In this paper, we have proposed CSSA for load balance aware task scheduling in cloud computing environments. This algorithm was inspired by the foraging behaviour of social spider species and its relationships. We have modelled the process of foraging suitable to cloud computing environments with modifications to find best optimized virtual machine for the user tasks.
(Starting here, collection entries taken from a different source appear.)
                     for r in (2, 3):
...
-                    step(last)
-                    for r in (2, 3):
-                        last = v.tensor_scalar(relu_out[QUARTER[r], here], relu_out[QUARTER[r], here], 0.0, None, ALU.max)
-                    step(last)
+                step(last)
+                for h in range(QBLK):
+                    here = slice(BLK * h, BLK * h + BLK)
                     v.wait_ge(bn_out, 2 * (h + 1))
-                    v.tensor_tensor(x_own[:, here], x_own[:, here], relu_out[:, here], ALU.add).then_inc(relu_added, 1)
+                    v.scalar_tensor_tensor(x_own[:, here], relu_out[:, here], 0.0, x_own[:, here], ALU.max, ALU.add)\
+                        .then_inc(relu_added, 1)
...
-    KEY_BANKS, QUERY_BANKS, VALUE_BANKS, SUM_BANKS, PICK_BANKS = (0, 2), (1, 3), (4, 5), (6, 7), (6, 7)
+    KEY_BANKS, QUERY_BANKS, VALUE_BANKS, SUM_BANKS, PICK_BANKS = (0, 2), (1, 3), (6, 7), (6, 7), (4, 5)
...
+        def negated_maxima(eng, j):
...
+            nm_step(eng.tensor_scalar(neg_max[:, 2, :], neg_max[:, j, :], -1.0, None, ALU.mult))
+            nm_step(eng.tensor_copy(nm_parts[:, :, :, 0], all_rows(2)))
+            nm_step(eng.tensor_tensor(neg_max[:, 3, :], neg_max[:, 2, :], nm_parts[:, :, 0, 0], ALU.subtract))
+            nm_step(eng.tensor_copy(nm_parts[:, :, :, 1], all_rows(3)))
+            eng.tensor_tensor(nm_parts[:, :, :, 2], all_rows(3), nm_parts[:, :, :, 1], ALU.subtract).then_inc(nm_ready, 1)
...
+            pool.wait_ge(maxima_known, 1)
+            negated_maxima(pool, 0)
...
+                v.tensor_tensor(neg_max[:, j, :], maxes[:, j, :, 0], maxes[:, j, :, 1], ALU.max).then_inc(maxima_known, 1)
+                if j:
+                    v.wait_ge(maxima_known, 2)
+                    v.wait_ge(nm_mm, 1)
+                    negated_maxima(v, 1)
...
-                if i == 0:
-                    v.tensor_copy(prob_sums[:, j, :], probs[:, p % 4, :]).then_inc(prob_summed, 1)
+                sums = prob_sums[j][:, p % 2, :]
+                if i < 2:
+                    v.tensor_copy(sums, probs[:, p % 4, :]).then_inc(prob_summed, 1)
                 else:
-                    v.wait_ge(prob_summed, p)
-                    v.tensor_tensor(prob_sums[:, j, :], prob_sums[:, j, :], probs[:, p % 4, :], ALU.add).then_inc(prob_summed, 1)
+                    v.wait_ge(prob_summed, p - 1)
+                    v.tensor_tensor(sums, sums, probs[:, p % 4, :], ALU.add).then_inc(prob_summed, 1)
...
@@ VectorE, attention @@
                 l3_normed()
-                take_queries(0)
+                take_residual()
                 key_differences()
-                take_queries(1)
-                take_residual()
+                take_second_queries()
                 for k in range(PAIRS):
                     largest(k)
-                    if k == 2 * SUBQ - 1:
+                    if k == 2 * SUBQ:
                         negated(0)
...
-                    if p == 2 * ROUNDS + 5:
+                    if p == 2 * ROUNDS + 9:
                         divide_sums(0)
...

The proposed algorithm was simulated via cloudsim and the various performance parameters were evaluated. The main objective was minimizing the makespan of the cloud scheduling process thereby improving the throughput of the cloud system. In this regard, we have measured various parameters such as makespan, computational cost, response time, average response time, degree of imbalance among various VMs. Our experiments result shows that, the CSSA produce the makespan minimization to 14.8% when compared to GA, PSO, ABC and HFKCS for 100–1000 numbers of tasks. Moreover, GA and PSO more likely to local convergence, but the CSSA more suitable for global search and it prevents local convergence. In our we have also addressed the load balancing while mapping the tasks to VM, the degree of imbalance results shows that CSSA outperforms the other algorithms. Also CSSA more suitable for consumer since it reduces the overall cost of computation. In overall, the scheduling efficiency was improved with CSSA when compared to other algorithms.

In future work, other performance parameters such as security, reliability may be included so that security threats and trust nodes can be identified. Moreover, we further extending this work so as to compatible with independent tasks.